Second, I think of this as sort of an online virtual arthropod collection. There's value in multiple images because we can see regional variations and perhaps eventually even establish ranges.

For identification, I like to see as many images as possible. Perhaps I'm wondering about a particular detail that most images don't show. The more I have to choose from the more I'm likely to be able to see it.

Lastly, for those looking for an image to use, the more selection the better. That's really a small priority for the site though. Mostly that's important to me because licensing of my own images helps support my hobby and makes funding this website possible.

All that said, there's no reason not to be somewhat selective. I might review certain areas eventually and clean things up, removing images that have become redundant or don't really add any value. Hopefully over time I will designate editors to do the same thing, perhaps in narrow sections of the guide.

 
Should also add
I'm also open to suggestions for other ways to organize the site so we can capture as much data as possible and still make it possible to quickly find what we're interested in.
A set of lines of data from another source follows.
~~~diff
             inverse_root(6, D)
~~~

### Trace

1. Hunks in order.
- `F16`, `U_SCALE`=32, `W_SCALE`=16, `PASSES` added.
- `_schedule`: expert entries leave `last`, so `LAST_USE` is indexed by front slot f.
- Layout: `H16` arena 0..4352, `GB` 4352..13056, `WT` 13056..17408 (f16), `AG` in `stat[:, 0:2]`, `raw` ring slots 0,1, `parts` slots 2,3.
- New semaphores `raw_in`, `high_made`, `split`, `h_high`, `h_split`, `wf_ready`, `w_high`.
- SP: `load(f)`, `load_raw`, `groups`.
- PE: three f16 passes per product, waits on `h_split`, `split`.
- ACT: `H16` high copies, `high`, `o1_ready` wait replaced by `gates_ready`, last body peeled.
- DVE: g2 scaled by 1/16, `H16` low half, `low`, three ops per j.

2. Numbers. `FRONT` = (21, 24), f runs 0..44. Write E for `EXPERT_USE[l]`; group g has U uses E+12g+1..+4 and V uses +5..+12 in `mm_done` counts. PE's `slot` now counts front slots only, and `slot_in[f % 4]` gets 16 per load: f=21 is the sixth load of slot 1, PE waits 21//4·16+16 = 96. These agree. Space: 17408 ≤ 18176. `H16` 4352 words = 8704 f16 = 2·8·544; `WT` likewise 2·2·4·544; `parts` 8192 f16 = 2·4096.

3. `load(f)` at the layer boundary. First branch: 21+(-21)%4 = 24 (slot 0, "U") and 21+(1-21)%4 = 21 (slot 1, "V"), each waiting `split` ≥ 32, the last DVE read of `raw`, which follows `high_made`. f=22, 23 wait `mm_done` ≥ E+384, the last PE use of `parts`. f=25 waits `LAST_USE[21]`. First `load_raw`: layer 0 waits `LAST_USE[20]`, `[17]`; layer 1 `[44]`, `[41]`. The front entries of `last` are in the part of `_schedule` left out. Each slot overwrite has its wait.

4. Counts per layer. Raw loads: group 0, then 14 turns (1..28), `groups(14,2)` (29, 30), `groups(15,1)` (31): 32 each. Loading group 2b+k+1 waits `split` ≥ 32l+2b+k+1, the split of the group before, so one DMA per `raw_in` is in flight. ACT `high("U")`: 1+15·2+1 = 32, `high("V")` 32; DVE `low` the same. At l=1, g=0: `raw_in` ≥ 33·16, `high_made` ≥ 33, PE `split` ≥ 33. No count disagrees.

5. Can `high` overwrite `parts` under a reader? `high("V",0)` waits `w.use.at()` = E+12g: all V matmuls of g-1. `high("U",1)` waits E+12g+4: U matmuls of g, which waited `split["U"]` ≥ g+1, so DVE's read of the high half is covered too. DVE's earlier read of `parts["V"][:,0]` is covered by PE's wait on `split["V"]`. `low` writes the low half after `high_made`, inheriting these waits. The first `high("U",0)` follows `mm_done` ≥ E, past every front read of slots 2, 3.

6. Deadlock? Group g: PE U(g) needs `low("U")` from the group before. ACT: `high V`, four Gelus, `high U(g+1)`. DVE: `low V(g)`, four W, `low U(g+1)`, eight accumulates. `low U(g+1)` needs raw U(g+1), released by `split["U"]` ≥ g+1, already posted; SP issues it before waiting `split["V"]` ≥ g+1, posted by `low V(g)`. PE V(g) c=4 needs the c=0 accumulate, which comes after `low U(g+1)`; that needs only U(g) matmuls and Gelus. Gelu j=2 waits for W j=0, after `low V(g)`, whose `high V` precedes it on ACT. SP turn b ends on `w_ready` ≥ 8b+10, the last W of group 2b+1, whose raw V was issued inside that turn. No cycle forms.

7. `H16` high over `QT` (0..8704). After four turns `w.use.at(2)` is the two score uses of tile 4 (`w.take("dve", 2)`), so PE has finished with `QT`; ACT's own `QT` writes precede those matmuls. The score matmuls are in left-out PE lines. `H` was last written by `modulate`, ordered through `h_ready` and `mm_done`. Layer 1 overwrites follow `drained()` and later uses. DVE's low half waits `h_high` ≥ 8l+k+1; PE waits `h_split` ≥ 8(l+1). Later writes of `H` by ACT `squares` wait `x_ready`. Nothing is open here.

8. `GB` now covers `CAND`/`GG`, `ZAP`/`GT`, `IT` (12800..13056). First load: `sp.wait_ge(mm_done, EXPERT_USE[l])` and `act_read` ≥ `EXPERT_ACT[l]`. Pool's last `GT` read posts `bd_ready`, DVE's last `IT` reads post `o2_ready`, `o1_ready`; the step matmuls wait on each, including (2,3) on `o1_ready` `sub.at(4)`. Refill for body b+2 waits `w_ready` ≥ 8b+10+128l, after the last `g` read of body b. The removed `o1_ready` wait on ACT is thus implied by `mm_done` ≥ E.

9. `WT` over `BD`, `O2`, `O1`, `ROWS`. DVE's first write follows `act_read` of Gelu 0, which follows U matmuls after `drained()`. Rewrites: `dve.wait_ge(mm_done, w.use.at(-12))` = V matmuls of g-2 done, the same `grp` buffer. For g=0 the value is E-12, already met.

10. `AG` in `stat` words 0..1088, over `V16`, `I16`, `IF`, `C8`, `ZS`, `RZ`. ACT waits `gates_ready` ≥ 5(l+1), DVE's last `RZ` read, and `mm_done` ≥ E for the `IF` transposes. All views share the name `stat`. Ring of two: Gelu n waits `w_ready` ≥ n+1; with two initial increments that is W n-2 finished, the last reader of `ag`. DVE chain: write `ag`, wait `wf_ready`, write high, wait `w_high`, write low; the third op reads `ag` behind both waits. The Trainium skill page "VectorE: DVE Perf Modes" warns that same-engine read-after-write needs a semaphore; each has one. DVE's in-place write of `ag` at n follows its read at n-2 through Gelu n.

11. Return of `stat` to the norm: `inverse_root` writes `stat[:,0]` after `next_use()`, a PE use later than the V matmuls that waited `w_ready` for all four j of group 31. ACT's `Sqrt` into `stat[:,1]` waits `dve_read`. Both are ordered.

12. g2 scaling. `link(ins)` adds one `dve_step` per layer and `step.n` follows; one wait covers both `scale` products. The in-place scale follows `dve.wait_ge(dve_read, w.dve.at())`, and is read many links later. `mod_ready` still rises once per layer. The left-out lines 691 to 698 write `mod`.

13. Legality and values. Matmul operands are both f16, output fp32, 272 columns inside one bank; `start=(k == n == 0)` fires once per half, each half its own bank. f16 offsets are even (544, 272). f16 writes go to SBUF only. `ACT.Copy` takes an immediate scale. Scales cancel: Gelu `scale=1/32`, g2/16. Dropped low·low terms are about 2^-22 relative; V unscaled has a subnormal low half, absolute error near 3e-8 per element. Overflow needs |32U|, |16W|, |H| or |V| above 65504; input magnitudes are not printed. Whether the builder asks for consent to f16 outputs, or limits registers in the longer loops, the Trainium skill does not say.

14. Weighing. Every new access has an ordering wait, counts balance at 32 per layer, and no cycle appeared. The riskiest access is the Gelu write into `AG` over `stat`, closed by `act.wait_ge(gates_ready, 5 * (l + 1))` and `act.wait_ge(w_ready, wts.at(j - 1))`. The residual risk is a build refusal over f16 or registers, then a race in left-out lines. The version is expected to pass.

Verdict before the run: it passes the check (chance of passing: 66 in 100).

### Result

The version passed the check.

Ideas?

Another Idea
Another idea I had is to let the species 'guide' page specify the relevant images to display (they seem to be randomly selected now). That way you could have a concise 'guide' with meaningful images that show the necessary characteristics, and then have a semi-concealed image library depicting all the various images available for that species.

 
It works that way already
I designed it to work just like that, Mike.
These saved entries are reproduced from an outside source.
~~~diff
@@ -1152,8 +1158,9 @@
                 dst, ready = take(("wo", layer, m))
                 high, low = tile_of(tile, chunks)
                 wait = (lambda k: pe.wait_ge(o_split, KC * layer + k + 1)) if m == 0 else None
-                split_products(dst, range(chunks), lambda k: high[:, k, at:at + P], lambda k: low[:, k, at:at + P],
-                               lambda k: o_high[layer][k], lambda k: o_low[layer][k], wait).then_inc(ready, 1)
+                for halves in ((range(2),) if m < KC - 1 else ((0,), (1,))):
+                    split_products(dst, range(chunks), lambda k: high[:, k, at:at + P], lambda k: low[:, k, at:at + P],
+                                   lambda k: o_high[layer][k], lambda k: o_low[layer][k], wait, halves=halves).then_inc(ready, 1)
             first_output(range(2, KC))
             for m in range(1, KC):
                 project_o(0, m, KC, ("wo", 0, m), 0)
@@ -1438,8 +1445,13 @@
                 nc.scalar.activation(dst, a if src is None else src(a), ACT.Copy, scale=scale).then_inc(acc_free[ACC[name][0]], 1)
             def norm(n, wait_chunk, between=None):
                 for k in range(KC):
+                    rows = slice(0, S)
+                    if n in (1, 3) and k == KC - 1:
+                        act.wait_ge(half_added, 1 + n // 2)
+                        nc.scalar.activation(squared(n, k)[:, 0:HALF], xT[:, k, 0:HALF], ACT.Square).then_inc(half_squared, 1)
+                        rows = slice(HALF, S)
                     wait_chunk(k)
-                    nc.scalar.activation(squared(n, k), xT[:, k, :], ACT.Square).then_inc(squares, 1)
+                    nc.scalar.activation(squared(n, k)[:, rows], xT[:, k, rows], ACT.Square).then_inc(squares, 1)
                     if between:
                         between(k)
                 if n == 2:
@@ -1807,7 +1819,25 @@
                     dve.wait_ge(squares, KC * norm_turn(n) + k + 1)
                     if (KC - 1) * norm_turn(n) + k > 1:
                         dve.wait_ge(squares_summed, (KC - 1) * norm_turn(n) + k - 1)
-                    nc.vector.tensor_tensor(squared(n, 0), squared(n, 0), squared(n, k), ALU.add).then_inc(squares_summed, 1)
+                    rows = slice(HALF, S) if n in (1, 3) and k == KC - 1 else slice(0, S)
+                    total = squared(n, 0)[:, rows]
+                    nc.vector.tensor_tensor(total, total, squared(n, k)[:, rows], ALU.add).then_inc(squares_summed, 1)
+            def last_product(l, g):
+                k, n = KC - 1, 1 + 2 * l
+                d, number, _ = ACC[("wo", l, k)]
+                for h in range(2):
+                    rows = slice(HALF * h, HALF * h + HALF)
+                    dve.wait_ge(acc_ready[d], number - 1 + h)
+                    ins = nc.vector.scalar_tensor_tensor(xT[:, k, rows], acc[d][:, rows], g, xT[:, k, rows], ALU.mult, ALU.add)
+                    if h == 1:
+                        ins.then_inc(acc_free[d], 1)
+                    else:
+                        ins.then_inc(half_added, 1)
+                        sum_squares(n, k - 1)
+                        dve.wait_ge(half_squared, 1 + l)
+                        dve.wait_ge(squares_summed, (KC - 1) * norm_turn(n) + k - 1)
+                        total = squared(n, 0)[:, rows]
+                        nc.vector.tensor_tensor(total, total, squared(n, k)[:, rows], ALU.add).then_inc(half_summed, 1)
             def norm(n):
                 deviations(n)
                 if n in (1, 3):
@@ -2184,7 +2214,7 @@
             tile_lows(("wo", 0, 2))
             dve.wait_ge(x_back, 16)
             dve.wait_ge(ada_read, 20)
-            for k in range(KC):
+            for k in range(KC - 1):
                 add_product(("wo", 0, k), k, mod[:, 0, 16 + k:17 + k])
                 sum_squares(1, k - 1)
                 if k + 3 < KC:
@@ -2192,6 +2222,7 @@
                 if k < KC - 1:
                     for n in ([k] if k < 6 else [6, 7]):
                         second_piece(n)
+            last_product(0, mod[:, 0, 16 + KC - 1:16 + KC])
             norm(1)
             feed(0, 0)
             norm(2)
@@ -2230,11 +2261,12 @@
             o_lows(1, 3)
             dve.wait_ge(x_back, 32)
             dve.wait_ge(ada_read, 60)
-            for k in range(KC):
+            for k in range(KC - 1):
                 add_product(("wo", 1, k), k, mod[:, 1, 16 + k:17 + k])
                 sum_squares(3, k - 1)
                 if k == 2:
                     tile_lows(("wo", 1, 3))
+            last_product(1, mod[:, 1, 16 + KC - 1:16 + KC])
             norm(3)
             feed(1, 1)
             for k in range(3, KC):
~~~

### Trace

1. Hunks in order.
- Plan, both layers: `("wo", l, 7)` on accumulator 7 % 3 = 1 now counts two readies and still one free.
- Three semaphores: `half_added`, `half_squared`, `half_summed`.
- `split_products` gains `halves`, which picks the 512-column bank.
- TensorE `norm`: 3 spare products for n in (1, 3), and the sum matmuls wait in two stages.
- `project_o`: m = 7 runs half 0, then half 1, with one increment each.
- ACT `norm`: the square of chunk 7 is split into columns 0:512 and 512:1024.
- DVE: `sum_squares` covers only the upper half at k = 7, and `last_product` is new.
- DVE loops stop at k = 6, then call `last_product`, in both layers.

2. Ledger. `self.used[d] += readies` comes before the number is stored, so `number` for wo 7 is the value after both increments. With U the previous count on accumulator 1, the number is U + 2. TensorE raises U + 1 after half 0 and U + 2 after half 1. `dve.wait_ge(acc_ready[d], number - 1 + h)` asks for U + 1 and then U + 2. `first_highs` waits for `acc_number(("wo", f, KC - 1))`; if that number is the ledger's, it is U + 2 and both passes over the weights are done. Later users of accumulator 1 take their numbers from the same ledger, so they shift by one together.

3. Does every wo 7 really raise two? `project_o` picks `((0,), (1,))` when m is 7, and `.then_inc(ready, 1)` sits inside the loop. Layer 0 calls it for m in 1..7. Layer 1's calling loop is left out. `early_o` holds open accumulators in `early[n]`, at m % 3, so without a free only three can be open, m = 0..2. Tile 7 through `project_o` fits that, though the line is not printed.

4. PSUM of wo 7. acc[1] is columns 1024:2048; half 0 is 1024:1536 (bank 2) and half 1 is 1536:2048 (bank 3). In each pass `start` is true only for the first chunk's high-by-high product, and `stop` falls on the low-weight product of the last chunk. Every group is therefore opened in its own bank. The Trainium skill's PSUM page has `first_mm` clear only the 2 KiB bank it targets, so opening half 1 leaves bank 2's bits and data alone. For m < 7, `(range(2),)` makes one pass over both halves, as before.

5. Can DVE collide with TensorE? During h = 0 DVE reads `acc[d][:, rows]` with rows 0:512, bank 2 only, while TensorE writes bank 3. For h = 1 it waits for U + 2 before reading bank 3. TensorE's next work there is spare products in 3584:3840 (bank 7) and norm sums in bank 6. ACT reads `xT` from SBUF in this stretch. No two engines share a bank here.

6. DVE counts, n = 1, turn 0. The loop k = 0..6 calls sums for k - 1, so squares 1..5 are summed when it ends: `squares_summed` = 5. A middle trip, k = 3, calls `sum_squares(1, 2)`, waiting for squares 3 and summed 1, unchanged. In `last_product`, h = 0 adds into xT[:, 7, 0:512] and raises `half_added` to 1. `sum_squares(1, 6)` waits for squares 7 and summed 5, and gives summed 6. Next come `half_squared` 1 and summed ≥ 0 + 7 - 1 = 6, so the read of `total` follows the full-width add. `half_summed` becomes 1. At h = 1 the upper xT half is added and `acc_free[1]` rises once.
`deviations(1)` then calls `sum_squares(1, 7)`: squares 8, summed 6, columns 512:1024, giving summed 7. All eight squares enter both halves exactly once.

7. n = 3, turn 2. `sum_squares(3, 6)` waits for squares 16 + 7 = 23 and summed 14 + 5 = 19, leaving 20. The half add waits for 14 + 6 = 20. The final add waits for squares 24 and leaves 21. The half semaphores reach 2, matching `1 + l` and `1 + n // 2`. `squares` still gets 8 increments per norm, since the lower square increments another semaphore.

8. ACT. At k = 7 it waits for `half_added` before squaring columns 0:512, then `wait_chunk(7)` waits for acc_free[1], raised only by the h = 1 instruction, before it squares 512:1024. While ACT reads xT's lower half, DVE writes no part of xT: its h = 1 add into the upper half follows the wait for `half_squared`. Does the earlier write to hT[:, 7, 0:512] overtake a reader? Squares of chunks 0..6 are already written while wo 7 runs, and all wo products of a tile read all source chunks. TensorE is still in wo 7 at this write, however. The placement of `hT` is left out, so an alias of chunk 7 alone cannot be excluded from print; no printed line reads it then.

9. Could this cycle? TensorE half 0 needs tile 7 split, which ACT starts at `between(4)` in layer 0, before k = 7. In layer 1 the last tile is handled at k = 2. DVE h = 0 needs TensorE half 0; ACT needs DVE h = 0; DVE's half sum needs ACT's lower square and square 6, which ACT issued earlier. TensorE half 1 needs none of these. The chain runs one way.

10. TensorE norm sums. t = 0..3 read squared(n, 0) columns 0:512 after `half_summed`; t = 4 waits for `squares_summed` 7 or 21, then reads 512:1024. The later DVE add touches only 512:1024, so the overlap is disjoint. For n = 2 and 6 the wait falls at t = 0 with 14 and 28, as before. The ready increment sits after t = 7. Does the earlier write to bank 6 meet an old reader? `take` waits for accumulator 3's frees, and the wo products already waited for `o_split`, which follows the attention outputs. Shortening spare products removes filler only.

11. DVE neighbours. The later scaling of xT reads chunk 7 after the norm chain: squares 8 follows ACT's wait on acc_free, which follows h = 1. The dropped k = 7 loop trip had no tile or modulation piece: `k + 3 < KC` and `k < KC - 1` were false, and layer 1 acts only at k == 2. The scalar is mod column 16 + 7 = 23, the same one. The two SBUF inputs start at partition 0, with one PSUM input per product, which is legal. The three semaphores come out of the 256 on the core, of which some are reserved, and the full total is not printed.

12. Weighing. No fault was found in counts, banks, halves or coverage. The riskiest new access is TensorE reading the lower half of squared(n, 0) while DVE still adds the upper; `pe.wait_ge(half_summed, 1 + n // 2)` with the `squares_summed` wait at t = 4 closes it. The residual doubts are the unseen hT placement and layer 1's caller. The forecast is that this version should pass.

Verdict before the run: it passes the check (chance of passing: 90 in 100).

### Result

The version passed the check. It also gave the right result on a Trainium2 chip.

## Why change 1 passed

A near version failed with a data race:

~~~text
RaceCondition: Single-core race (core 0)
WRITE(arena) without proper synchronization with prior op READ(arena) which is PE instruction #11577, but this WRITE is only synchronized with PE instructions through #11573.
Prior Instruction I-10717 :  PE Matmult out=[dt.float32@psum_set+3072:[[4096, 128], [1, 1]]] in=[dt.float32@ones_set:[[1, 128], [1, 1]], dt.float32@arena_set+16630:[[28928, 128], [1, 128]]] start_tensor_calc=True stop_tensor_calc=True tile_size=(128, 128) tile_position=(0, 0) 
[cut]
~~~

Every image has a "representative" attribute, that indicates whether it will appear on the guide pages. Initially, I made the default that all images would not be representative unless I toggled it. Unfortunately, it quickly became clear I couldn't keep up with doing that so I changed the default. Now I have to do just the opposite, so most images entered by others will show up.

Also, on the guide page, the images that are displayed can be individually selected as an override to a random selection of all "representative" images available. That makes it possible to be very selective, particularly higher up in the taxonomy where there are so many to choose from.

Of course, the problem with both of these are that it requires considerable effort. It's all there though, and probably during the winter months when I've got more time available I'll make a pass through and fix up some areas or tackle them as I come across them.

Good question
As I've become more intersted in bugs, I've started to accumulate a small collection of images. Some I haven't bothered to post because I'm 90% sure it's the same bug I've seen already posted here. I'm reluctant to contribute to clutter, but on the other hand, maybe I've identified it wrong, and there's some distinguishing characteristic that makes it different, or there's a small regional variation worth showing. But there are a lot of images from the southeast, so I'm guessing that we're going to be finding a lot of the same bugs frequently. I'm trying to be conservative in my image posting.

A related question has to do with the image licensing policy...perhaps the only images present for a certain species are all copyrighted with no Creative-Commons-like rights, in which case it would be good to add an image that is usable by others. But there's no good way to tell this without clicking on all the images and following the author links. Perhaps a way to filter on a CC license or an icon would help that.

(Also relating to the licensing is what license applies to the user's text, including the field guides written by Troy & Patrick...but that's probably something for another thread).

 
A "CC" icon
That's a neat idea about including a creative commons icon for the images, perhaps along with the copyright text below it. I'll put that on my list.

 
Content Licensing
The licensing applies to all contributed content, not just the images. I tried to be careful to always refer to contributed content and not narrowly define that as images. Of course, people can put in their own licensing and say whatever they want, but for my part I tried to keep it general.

The "Terms of Use" in particular define what contributed content means. I slaved over that particular bit of legalese for days!